▸ WHAT NEEDS TO BE DONE: Using the data below, return the stretch from the line that contains "A score matmul" through the line that contains "Behind another matmul", both included, exactly as it stands and nothing beyond it.

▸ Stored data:
◇ ◇ ◇
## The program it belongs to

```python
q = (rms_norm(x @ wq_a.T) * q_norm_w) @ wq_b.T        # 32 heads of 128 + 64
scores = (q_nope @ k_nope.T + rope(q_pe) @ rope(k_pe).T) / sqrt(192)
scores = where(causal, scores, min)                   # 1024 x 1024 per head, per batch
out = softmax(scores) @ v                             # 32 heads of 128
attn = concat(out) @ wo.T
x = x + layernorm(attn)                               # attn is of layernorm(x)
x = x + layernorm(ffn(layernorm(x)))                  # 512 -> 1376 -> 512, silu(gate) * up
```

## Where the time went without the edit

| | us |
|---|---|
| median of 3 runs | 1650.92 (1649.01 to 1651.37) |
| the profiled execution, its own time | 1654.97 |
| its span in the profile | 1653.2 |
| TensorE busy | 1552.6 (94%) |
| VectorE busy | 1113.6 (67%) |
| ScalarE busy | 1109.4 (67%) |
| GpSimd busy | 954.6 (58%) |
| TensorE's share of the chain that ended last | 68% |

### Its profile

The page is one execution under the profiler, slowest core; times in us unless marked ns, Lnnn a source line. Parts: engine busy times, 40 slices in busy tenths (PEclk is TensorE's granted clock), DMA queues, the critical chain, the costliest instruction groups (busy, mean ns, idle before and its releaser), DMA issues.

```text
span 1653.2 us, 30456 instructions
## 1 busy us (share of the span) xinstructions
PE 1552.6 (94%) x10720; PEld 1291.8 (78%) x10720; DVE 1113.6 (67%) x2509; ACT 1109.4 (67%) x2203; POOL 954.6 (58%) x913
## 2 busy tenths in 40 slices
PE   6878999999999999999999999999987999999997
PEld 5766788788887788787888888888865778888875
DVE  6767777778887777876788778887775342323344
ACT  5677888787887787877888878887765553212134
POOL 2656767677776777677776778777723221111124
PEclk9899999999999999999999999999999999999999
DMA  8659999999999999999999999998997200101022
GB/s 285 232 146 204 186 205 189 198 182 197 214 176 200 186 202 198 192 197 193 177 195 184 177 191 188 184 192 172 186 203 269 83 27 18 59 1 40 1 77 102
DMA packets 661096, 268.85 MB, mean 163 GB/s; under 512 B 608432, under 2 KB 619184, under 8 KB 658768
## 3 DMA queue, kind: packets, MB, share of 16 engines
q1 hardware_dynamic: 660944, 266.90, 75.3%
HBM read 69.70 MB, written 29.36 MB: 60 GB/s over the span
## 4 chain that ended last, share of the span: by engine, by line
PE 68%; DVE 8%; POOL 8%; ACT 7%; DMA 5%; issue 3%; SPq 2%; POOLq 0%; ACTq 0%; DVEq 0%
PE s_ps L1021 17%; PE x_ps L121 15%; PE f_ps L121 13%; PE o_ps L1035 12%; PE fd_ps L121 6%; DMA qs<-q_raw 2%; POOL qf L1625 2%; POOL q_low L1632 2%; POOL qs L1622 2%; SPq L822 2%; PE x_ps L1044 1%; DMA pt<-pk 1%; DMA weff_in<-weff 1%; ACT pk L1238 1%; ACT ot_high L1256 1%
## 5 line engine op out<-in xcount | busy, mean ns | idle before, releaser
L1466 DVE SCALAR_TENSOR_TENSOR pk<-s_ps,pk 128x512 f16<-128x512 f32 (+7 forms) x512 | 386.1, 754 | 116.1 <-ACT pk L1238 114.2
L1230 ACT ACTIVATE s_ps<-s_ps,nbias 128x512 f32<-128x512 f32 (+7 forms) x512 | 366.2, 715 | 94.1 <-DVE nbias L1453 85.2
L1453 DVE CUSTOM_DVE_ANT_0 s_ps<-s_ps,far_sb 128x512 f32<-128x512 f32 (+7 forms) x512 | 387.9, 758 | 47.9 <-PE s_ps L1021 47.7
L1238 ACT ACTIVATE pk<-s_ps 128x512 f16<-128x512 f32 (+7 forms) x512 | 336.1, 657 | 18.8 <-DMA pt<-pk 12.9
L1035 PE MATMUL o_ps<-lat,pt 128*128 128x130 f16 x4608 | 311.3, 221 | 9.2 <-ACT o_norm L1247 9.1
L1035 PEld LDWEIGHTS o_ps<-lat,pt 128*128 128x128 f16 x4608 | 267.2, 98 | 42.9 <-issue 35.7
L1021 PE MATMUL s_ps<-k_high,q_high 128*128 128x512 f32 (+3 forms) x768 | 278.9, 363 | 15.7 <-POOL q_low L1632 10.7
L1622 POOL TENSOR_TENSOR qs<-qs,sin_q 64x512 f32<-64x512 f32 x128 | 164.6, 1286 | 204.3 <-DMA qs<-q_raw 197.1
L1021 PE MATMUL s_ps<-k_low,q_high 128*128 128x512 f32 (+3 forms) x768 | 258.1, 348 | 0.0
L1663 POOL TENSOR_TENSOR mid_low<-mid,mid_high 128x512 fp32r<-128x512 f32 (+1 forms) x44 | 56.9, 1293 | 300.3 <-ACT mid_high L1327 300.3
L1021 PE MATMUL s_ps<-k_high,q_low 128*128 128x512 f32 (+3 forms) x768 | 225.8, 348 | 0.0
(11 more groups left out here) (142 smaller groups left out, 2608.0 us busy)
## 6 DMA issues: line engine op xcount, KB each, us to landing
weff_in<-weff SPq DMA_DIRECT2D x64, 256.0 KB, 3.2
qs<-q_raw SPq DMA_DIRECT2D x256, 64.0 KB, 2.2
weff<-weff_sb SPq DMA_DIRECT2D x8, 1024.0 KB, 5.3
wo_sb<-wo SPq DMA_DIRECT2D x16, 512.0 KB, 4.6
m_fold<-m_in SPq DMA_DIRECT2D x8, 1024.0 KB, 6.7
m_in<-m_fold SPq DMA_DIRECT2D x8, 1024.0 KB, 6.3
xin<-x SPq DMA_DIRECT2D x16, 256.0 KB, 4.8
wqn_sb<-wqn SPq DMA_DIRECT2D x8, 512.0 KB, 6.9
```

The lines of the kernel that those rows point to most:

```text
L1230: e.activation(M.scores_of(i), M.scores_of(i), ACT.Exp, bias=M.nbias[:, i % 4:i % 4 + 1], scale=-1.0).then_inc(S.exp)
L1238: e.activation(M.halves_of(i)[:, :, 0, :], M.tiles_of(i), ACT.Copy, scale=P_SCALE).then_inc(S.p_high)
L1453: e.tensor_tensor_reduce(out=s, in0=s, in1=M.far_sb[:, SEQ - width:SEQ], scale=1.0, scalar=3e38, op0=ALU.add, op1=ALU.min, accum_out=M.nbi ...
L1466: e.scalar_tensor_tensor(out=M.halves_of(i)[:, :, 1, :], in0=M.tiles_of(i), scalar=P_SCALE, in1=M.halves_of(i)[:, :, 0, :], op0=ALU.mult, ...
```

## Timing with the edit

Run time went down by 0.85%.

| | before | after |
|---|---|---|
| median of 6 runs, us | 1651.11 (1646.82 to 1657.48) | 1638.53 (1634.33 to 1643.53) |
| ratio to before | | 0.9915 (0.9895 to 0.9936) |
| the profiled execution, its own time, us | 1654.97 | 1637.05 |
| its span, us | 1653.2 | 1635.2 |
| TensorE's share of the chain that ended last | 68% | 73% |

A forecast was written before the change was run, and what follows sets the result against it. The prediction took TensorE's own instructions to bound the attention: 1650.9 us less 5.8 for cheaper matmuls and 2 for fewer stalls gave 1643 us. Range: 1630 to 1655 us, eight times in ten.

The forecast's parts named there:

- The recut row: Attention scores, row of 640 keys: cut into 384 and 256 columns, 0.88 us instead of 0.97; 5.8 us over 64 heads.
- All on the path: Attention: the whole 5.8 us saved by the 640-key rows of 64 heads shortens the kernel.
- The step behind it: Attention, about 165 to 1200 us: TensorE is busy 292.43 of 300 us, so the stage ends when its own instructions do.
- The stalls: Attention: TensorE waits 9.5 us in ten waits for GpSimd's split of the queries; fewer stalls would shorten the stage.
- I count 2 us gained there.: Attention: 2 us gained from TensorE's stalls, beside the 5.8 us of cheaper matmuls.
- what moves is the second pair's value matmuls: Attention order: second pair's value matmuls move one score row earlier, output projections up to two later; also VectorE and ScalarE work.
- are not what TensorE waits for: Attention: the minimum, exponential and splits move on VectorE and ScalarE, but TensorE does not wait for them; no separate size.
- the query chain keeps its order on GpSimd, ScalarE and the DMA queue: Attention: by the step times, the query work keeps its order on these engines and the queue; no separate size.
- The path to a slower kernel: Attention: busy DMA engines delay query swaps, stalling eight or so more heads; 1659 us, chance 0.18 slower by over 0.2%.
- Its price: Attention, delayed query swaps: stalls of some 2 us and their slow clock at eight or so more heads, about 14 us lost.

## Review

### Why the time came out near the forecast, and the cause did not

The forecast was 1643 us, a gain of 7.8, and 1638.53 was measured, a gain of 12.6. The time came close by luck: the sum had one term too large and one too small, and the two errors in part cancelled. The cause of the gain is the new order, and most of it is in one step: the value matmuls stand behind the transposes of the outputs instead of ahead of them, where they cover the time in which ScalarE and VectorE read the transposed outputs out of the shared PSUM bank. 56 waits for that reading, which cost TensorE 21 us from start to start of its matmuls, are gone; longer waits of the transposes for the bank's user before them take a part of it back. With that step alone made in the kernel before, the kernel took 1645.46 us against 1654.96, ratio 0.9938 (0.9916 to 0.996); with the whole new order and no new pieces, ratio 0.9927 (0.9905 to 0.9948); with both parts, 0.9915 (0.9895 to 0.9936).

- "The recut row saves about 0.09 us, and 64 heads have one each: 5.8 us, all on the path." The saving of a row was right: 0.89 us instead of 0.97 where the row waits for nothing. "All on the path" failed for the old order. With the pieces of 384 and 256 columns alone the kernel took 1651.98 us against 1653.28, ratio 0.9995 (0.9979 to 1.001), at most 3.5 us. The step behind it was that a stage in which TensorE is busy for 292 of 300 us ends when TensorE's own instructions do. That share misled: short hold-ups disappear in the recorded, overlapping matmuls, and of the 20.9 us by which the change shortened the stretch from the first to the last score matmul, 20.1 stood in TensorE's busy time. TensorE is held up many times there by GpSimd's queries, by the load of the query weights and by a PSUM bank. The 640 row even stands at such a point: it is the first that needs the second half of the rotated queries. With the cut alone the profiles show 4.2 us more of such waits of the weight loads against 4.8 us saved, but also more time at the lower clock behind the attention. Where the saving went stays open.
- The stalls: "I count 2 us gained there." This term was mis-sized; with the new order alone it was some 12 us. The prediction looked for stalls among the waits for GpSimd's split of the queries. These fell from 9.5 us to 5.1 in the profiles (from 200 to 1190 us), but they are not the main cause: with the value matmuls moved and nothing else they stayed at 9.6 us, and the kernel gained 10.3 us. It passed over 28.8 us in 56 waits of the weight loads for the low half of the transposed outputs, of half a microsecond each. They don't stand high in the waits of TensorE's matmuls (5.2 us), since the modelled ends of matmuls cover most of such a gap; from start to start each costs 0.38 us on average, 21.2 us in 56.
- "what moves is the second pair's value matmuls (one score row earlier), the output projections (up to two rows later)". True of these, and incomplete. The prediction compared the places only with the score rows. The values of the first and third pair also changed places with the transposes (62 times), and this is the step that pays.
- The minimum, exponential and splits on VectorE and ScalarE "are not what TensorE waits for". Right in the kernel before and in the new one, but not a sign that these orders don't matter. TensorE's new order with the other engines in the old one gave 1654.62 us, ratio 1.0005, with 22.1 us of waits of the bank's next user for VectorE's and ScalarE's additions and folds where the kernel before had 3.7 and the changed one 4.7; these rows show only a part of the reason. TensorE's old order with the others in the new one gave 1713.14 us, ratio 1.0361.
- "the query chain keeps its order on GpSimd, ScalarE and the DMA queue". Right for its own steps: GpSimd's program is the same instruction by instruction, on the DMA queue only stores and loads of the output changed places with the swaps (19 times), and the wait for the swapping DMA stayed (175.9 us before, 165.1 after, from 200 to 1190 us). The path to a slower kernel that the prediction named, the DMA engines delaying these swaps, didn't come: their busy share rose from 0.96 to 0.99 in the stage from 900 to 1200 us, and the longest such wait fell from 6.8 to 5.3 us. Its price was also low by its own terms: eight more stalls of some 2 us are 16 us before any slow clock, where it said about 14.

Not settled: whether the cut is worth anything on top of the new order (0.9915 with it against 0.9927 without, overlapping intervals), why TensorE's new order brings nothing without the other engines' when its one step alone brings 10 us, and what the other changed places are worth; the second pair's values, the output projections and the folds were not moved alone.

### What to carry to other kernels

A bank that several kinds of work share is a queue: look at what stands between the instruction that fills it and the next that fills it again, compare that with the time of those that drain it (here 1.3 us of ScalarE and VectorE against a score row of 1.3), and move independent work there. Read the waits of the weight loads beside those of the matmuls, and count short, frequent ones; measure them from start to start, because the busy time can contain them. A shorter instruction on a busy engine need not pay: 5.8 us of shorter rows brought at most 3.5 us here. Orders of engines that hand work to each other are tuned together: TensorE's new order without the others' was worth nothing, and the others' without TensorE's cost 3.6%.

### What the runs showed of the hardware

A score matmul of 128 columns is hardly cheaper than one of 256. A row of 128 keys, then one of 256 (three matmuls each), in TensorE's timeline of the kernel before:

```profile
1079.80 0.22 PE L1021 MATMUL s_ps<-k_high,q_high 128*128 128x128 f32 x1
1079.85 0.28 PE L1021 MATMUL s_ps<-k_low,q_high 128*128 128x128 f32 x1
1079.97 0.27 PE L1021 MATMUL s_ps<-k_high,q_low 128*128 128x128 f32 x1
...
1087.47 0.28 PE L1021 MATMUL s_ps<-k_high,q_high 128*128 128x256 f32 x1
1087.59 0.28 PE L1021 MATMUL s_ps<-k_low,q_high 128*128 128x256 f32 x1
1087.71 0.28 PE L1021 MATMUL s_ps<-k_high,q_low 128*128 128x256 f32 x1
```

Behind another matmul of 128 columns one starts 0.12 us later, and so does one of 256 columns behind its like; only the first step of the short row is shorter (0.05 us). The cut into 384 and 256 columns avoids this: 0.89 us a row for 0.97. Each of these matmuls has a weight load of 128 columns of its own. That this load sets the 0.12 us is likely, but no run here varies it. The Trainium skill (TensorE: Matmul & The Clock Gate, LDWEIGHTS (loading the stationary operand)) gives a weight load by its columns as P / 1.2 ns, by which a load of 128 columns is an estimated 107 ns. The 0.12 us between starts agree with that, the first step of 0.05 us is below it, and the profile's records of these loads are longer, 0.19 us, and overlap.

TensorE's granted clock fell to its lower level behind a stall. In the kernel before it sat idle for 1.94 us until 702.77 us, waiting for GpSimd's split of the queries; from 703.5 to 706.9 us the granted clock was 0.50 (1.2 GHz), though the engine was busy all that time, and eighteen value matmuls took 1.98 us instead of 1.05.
◇ ◇ ◇
▸ SOLUTION:
A score matmul of 128 columns is hardly cheaper than one of 256. A row of 128 keys, then one of 256 (three matmuls each), in TensorE's timeline of the kernel before:

```profile
1079.80 0.22 PE L1021 MATMUL s_ps<-k_high,q_high 128*128 128x128 f32 x1
1079.85 0.28 PE L1021 MATMUL s_ps<-k_low,q_high 128*128 128x128 f32 x1
1079.97 0.27 PE L1021 MATMUL s_ps<-k_high,q_low 128*128 128x128 f32 x1
...
1087.47 0.28 PE L1021 MATMUL s_ps<-k_high,q_high 128*128 128x256 f32 x1
1087.59 0.28 PE L1021 MATMUL s_ps<-k_low,q_high 128*128 128x256 f32 x1
1087.71 0.28 PE L1021 MATMUL s_ps<-k_high,q_low 128*128 128x256 f32 x1
```

Behind another matmul of 128 columns one starts 0.12 us later, and so does one of 256 columns behind its like; only the first step of the short row is shorter (0.05 us). The cut into 384 and 256 columns avoids this: 0.89 us a row for 0.97. Each of these matmuls has a weight load of 128 columns of its own. That this load sets the 0.12 us is likely, but no run here varies it. The Trainium skill (TensorE: Matmul & The Clock Gate, LDWEIGHTS (loading the stationary operand)) gives a weight load by its columns as P / 1.2 ns, by which a load of 128 columns is an estimated 107 ns. The 0.12 us between starts agree with that, the first step of 0.05 us is below it, and the profile's records of these loads are longer, 0.19 us, and overlap.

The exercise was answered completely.